CHEM 3390 2016R
Problem Set #1 ANSWERS
Friday September 25 2015 due Friday October 2 2015. 20 points total, 5 for each question.
1. For each of the circled groups, indicate the appropriate stereochemical relationship.
a.
b.
c.
d.
e.
Enantiotopic
Diastereotopic
Homotopic
Enantiotopic
Diastereotopic
2. The molecule shown is chiral. Briefly explain how this is possible. How many distinct
stereoisomers are theoretically possible for this structure?
The individual phenyl rings of the biphenyl units cannot be coplanar, so they twist about the
central C-C bond. This creates a spiral-like geometry that is chiral. There are FOUR possible
stereoisomers as shown. Structures 1 and 4 are enantiomers of one another. Their
diastereomers 2 and 3 are also enantiomers of each other.
NOTE that the CH2 groups cannot be stereogenic centres!
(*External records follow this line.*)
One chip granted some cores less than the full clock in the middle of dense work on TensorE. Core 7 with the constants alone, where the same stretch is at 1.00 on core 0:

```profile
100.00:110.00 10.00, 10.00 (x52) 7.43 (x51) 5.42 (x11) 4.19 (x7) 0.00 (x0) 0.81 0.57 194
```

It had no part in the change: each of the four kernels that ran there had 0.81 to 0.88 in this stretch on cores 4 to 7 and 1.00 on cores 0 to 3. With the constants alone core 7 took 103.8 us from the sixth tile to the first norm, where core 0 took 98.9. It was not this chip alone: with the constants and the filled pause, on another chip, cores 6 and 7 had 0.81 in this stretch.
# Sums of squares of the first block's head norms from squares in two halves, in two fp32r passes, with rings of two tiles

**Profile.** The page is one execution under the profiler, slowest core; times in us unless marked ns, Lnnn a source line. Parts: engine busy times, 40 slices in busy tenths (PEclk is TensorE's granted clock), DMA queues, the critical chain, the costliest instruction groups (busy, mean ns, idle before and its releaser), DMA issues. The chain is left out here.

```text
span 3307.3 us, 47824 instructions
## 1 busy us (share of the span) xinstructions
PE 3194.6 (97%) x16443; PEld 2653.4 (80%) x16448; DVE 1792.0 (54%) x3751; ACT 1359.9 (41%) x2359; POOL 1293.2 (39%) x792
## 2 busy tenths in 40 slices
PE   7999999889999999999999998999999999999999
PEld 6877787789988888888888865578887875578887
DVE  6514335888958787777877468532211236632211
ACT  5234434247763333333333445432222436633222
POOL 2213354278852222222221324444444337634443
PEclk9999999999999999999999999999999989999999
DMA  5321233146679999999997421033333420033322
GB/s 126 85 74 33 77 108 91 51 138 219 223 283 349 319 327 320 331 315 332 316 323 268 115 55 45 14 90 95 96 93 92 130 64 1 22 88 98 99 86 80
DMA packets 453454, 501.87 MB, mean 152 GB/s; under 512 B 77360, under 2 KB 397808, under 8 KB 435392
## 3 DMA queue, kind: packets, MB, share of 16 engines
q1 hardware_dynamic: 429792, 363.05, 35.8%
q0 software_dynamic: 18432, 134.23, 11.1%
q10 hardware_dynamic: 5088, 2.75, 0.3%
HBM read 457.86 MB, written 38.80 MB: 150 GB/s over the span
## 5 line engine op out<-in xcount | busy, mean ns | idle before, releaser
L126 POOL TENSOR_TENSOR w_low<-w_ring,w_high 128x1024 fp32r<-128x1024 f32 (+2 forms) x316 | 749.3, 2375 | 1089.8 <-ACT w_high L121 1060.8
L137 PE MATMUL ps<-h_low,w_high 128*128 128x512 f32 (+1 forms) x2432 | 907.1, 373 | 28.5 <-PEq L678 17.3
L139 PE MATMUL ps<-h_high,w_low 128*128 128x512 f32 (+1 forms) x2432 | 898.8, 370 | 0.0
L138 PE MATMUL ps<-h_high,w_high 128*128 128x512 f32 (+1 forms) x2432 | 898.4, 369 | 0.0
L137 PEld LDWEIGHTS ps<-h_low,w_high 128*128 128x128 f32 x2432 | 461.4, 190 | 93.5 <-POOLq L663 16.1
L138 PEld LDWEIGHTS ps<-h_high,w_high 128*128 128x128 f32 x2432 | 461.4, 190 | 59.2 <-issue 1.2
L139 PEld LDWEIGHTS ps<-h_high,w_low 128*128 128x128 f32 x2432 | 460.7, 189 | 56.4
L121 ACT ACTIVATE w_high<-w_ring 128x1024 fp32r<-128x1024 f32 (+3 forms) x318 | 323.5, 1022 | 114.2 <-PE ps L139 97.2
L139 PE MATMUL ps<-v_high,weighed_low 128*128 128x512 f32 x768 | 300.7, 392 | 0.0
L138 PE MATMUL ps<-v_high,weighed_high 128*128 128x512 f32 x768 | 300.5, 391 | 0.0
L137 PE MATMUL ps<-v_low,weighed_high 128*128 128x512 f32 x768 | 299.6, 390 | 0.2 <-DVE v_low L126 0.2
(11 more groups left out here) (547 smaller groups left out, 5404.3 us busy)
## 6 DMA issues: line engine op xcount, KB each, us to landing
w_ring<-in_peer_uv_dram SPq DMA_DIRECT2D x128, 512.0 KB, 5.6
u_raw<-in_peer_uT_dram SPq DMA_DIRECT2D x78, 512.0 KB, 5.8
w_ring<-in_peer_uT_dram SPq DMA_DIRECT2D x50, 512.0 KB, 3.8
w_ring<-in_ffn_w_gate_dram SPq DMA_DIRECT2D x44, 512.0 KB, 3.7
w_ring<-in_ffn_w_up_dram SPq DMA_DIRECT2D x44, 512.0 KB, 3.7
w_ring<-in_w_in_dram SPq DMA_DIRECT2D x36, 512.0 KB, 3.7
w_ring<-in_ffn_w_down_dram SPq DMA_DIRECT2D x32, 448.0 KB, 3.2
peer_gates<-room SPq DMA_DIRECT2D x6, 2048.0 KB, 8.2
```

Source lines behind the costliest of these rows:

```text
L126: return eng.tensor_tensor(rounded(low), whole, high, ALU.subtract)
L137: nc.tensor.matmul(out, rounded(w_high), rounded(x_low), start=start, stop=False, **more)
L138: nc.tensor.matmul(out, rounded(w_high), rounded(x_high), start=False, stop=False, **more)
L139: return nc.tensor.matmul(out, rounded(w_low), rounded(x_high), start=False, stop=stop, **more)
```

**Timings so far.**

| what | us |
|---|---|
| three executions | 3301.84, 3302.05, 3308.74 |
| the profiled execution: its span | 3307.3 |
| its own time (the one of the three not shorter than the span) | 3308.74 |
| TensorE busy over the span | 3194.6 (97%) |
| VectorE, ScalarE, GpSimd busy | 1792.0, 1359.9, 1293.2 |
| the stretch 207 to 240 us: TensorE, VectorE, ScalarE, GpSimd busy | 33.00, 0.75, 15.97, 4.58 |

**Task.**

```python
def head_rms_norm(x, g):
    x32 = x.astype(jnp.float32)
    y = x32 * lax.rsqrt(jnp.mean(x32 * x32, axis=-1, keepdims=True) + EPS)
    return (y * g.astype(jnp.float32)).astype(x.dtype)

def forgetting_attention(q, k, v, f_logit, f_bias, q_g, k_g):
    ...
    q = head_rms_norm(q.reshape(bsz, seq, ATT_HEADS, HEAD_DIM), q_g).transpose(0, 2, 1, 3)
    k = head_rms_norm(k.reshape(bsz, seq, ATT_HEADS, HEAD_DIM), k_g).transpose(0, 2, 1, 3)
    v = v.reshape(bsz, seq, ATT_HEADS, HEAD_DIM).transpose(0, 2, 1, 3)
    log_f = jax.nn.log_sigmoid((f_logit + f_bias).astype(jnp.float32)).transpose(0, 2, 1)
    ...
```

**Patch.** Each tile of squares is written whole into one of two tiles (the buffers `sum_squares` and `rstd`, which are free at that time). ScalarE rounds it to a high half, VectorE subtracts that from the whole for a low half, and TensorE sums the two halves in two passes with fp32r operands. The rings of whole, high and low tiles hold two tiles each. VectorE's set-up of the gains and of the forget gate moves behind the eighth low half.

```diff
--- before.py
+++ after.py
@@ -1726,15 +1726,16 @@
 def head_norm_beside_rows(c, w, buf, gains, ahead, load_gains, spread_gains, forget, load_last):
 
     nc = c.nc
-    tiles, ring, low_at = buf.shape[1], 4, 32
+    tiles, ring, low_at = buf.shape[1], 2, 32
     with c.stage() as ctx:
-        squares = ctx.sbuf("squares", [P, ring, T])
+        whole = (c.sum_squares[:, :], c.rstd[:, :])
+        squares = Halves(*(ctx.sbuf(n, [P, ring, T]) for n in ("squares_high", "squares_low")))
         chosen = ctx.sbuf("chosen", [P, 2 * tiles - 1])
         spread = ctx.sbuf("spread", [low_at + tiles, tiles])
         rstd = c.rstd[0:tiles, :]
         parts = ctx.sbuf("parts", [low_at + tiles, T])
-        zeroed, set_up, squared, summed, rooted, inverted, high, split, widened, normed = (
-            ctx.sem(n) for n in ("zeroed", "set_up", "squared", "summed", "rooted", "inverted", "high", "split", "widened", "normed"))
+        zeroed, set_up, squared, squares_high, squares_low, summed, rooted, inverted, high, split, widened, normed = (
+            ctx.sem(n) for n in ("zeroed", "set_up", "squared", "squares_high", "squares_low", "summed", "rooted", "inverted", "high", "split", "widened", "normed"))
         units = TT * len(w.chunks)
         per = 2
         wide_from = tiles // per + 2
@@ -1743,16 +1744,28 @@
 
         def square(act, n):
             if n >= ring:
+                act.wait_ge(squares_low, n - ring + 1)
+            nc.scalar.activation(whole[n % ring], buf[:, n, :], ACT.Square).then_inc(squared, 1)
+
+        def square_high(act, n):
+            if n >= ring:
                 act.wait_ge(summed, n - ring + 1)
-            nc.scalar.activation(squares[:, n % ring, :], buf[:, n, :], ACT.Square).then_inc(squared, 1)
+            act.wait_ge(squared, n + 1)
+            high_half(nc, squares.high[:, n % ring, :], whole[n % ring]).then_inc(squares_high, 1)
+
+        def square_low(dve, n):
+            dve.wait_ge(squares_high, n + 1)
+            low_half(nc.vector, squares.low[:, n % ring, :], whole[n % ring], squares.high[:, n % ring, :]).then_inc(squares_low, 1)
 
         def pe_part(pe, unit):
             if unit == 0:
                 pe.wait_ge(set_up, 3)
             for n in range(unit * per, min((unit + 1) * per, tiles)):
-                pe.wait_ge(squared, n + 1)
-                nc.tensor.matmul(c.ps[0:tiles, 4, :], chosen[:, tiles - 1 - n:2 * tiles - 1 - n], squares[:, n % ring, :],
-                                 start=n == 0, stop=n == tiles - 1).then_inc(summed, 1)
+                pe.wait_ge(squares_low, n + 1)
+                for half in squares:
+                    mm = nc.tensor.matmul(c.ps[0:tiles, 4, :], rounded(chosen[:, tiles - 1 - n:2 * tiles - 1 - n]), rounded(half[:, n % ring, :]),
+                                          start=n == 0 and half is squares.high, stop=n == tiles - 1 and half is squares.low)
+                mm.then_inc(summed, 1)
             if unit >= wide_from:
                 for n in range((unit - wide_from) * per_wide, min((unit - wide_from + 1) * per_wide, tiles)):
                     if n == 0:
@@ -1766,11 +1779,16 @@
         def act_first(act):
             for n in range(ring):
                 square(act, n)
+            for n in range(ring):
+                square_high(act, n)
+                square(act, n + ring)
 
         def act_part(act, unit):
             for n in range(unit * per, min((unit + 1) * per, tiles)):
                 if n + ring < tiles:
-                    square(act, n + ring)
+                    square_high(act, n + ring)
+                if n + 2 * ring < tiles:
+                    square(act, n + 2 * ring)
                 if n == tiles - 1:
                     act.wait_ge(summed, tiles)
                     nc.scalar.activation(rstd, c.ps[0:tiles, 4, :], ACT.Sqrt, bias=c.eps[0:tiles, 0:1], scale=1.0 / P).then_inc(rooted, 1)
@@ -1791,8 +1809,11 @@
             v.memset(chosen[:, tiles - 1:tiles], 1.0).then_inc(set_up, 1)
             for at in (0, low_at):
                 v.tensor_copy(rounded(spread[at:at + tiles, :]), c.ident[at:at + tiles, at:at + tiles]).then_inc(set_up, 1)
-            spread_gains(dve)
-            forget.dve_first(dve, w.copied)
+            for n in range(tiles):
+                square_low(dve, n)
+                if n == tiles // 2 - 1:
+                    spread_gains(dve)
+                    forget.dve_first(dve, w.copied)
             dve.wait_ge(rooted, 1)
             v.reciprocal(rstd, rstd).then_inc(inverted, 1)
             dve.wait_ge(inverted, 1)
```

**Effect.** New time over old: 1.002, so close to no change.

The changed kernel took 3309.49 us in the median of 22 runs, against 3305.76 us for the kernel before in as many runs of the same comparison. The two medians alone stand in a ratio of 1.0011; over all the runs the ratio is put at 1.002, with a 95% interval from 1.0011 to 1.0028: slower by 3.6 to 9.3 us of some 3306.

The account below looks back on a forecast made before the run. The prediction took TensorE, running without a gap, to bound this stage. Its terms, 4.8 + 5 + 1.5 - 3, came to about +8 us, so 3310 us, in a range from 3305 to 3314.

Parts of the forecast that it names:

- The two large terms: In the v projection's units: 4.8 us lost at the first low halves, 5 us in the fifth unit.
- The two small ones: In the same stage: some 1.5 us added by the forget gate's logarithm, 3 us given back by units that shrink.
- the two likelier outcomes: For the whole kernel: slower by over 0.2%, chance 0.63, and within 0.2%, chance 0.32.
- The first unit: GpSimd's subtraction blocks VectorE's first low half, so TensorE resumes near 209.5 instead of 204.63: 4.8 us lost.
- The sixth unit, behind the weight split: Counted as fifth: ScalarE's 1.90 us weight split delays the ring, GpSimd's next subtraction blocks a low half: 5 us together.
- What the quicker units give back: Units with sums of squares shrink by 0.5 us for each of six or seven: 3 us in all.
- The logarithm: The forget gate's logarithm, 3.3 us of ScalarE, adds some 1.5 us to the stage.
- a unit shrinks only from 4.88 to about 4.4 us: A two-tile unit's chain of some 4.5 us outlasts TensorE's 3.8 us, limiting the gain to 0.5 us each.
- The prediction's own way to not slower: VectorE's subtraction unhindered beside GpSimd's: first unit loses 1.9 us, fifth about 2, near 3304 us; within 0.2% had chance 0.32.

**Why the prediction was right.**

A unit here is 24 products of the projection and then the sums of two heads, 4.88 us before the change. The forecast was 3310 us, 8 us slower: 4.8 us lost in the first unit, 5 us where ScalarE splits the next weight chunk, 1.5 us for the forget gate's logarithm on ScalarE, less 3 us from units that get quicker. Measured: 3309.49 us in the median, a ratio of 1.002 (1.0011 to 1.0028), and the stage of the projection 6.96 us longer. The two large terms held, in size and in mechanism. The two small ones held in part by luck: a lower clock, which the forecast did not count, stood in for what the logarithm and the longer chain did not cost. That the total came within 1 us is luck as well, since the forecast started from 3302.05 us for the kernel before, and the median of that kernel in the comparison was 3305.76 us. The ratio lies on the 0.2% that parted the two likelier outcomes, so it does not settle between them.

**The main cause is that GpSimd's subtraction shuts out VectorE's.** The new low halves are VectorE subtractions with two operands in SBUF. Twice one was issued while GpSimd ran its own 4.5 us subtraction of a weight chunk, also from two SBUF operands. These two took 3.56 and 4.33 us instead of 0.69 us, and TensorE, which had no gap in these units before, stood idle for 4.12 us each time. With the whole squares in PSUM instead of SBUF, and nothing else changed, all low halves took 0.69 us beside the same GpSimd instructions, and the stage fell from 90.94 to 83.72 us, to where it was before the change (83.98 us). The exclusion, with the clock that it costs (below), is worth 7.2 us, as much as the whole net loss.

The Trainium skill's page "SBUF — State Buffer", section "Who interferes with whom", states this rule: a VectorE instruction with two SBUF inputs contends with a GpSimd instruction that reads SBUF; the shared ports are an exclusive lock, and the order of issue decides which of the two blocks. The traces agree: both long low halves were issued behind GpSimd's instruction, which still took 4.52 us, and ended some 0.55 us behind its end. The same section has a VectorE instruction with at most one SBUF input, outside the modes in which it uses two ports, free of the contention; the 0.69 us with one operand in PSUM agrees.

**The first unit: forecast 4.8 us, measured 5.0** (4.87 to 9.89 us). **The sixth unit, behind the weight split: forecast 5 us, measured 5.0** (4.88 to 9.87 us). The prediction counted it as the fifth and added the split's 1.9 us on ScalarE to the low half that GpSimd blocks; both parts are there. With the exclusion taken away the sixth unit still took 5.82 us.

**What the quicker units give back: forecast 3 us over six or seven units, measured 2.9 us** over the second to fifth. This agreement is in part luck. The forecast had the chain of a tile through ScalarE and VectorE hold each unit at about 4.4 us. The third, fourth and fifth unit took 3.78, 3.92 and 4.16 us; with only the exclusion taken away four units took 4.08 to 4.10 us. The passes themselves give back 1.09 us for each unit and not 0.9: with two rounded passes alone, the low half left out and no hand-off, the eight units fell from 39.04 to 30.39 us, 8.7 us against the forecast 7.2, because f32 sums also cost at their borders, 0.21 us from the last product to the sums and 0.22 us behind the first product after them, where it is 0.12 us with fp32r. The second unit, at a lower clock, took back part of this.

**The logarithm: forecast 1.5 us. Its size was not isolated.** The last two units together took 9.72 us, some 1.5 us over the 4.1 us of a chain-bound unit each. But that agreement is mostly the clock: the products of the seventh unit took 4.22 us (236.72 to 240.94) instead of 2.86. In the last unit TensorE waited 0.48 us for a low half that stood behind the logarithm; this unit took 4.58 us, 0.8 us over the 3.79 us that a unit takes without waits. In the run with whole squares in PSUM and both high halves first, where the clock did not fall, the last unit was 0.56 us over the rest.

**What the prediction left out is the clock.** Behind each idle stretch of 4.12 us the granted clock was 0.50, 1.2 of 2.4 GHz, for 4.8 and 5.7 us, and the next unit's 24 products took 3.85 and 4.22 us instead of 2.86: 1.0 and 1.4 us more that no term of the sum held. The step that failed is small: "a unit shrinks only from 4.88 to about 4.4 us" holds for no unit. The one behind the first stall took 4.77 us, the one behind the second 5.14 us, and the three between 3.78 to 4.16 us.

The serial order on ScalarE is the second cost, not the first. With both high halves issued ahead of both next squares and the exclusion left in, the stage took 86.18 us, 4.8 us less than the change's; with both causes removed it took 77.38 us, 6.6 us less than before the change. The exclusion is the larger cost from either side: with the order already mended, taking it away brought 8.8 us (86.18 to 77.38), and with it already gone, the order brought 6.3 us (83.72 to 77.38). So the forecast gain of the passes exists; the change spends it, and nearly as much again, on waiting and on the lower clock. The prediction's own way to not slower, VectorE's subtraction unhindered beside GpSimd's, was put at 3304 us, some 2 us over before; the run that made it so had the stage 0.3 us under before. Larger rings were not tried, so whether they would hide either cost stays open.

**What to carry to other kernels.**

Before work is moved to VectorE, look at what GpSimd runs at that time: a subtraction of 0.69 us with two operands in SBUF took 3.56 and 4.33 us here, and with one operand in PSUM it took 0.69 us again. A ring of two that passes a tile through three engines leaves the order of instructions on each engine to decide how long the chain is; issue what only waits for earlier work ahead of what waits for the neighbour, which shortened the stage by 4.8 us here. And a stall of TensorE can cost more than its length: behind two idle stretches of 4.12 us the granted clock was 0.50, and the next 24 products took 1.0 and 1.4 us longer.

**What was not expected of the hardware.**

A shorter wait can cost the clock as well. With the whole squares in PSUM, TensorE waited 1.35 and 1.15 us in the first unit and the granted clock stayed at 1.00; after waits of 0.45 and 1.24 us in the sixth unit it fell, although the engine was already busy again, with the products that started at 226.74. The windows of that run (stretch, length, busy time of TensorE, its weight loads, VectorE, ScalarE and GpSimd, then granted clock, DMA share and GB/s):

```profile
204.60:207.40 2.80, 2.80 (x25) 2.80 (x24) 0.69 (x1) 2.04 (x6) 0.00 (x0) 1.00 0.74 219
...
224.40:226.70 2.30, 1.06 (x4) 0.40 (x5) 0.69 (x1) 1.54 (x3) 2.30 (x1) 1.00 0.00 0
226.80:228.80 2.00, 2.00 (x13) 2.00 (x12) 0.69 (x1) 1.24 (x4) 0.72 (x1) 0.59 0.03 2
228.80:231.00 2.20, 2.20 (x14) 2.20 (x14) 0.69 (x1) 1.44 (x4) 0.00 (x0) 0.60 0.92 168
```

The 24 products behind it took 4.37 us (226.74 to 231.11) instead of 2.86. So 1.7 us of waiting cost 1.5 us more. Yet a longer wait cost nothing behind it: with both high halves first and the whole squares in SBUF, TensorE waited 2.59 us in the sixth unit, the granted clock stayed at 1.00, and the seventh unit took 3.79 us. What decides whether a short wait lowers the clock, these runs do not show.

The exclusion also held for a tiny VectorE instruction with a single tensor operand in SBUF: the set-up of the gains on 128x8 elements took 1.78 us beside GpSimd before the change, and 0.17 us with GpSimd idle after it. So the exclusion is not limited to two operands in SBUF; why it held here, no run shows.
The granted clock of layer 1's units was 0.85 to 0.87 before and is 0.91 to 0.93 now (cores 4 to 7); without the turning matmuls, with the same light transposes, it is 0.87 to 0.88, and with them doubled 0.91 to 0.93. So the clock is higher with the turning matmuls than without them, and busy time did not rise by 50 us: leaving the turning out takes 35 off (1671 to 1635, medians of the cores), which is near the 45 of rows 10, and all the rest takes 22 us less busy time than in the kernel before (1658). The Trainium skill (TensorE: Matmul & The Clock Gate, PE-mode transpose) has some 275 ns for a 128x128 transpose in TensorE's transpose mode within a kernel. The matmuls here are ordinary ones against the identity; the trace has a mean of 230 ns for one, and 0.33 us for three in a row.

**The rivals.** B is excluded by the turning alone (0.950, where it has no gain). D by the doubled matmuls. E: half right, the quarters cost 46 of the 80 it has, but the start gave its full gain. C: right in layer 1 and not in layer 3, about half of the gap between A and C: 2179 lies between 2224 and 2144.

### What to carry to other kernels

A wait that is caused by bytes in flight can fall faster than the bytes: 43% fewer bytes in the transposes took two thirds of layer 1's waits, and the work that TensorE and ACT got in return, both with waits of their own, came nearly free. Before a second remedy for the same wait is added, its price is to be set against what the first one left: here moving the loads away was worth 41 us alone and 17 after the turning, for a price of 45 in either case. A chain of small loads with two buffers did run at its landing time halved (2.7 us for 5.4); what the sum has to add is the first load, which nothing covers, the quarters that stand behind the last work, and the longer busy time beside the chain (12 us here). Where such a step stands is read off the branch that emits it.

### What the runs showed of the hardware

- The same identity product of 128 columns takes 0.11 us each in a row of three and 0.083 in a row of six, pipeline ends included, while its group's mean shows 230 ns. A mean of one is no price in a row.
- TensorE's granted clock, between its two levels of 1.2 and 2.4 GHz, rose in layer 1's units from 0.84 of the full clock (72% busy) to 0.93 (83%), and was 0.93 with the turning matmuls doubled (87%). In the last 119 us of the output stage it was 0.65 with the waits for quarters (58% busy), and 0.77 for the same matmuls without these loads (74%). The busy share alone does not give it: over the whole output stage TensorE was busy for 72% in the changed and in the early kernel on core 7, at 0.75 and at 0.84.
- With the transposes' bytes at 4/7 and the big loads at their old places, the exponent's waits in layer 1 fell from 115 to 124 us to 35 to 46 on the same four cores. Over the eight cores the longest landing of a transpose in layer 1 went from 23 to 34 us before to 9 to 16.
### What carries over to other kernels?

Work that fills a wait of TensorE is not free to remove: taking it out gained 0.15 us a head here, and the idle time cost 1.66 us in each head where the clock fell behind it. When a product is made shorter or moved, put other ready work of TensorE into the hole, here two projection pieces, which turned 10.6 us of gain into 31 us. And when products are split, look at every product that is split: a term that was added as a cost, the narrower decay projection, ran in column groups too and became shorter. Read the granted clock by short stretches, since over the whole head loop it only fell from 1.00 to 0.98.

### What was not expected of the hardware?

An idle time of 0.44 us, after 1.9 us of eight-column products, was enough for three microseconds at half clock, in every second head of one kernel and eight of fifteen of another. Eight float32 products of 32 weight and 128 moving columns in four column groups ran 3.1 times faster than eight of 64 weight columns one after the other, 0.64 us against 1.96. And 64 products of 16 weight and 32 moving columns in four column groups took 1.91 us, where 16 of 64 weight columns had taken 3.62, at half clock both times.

In fact, it turned out that the barrier to rotation around the right-hand biphenyl unit was quite
small so it flipped back and forth rapidly at room temperature. Only the left-hand biphenyl unit
was configurationally stable. Thus, only a pair of enantiomers (shown as the intermediate step
in the scheme above) could be observed.
Bringmann, G.; Mühlbacher J.; Reichert, M.; Dreyer, M.; Kolz, J.; Speicher, A. J. Am. Chem. Soc.,
2004, 126, 9283–9290.
3. Use Newman projections to draw all the conformations possible for meso-2,3-butanediol.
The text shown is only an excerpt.